Myoclonic Epilepsy with Ragged Red Fibers (MERRF)

Myoclonic epilepsy with ragged red fibers (MERRF) is a multisystem disorder characterized by myoclonus, which is often the first symptom, followed by generalized epilepsy, ataxia, weakness, and dementia. Symptoms usually first appear in childhood or adolescence after normal early development. The features of MERRF vary widely from individual to individual, even within families. Other common findings include hearing loss, short stature, optic atrophy, and cardiomyopathy with Wolff-Parkinson-White (WPW) syndrome. The diagnosis is based on clinical features and a muscle biopsy finding of ragged red fibers (RRF). In over 80% of cases, MERRF is caused by genetic changes in the mitochondrial gene called MT-TK. Several other mitochondrial genes have also been reported to cause MERRF, but many of the individuals with genetic changes in these other genes have additional signs and symptoms. Coenzyme Q10 and L-carnitine are often used with the hope of improving mitochondrial function.

Genetic Mutations: MERRF is caused by genetic mutations, also known as pathogenic variants. Genetic mutations can be hereditary, when parents pass them down to their children, or they may occur randomly when cells are dividing. Genetic mutations may also result from contracted viruses, environmental factors, such as UV radiation from sunlight exposure, or a combination of any of these.

If you suspect you may have this disease, you may want to start collecting your family health history. Information such as other family members who have had similar symptoms, when their/your symptoms first appeared, or exposures to any potential disease-causing environmental factors should be discussed with your medical team.

Known Genetic Mutations: MERRF is caused by genetic mutations in the following known gene(s):

TRNL1, TRNS1, MT-TF, TRNH, TRNP, ND5, TRNK

Given these known genetic mutation(s), you may want to ask your health care team if genetic testing is right for you.

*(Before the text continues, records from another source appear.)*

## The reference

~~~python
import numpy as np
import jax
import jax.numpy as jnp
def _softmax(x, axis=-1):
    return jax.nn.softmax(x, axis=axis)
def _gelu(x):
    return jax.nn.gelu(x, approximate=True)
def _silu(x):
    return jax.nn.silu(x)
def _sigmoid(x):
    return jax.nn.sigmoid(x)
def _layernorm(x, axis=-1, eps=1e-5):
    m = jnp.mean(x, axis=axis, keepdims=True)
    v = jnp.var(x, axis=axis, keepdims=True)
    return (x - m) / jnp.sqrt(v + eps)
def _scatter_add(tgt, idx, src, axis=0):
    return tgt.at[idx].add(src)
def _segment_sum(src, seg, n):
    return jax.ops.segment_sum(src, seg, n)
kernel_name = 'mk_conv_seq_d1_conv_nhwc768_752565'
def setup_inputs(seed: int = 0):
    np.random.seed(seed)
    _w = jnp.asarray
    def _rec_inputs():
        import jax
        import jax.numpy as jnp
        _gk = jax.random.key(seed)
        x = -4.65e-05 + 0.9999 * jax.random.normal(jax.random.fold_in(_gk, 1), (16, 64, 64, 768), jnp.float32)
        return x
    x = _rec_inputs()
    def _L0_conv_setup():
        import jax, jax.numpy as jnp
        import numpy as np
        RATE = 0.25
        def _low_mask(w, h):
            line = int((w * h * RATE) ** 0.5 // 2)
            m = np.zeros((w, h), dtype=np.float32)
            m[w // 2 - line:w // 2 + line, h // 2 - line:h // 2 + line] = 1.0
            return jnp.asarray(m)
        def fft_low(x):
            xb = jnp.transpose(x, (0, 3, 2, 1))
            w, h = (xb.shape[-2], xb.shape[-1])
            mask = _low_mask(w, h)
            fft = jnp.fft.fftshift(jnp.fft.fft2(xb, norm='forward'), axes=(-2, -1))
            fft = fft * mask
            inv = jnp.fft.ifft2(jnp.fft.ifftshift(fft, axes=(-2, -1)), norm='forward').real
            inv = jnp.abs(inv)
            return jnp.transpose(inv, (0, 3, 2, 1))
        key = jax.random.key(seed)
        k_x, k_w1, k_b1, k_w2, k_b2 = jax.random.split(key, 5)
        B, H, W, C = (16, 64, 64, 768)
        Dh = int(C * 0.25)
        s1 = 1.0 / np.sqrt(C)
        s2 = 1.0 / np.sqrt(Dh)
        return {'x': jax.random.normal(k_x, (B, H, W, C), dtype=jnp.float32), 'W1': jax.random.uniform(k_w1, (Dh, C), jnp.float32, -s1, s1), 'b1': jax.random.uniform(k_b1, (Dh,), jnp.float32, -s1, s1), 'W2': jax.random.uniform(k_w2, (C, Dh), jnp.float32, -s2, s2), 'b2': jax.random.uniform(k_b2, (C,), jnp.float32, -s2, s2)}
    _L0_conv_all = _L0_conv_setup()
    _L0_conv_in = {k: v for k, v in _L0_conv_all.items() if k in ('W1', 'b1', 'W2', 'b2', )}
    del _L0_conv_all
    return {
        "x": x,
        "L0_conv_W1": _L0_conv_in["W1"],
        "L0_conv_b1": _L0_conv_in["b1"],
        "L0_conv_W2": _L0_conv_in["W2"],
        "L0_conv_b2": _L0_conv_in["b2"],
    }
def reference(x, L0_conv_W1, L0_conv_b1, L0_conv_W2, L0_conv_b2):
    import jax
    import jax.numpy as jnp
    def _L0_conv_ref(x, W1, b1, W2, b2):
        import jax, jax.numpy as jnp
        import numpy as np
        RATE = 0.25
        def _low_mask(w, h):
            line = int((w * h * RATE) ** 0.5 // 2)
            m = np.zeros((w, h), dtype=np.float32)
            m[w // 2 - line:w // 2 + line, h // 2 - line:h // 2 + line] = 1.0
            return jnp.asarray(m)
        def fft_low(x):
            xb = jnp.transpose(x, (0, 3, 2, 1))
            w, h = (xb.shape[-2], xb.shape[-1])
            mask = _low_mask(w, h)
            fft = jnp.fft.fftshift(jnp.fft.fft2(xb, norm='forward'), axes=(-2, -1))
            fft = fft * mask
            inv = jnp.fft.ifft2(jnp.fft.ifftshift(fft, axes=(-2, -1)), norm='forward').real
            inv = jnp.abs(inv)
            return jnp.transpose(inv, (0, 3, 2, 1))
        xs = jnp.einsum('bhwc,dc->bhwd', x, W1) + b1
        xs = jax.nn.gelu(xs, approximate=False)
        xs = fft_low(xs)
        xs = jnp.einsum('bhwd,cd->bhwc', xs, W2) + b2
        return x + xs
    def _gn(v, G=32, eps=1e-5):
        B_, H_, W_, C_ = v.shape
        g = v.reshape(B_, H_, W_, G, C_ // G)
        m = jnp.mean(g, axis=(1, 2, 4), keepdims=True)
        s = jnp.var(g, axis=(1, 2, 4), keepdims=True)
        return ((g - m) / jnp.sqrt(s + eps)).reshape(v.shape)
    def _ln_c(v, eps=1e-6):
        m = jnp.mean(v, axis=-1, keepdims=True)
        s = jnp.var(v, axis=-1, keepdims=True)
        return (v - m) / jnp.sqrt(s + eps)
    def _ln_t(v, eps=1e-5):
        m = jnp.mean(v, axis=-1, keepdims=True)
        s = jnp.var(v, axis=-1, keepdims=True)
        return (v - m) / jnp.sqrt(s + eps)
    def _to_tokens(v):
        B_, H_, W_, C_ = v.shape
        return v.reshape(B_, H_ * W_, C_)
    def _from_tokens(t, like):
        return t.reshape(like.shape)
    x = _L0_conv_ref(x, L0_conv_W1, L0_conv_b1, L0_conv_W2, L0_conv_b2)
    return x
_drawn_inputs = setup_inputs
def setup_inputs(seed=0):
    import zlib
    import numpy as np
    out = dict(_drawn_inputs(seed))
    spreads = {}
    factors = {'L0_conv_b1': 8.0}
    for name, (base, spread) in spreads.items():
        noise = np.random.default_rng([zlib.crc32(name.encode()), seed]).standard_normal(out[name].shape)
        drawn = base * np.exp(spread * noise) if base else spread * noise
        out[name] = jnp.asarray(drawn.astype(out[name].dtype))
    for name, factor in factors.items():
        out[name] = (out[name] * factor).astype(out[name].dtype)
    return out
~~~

Genetic tests are laboratory tests that use samples of blood, saliva, or other tissues to help identify changes in genes, chromosomes, or proteins. Genetic testing can help confirm or rule out a suspected genetic disease, or can provide other useful information to your health care team.

Disruption in Metabolism: MERRF is caused by a disruption in a person’s metabolism. Metabolism is the series of chemical reactions in our body that turns the food we eat into energy and removes toxins. Hormones and specific proteins, called enzymes, help make the right chemical reactions happen in the right order. However, genetic changes can prevent hormones or enzymes from working properly, which can lead to a disruption in metabolism such as energy not being created for the body or toxins not being removed from the body.

Impaired Mitochondrial Function: MERRF is caused by an impairment, or issue, in mitochondrial function. Mitochondria make the energy needed for cells to work properly. When mitochondria are unable to produce enough energy for a cell, the cell can become damaged or can die. Depending on the location and number of damaged cells, different organs and body systems can be affected.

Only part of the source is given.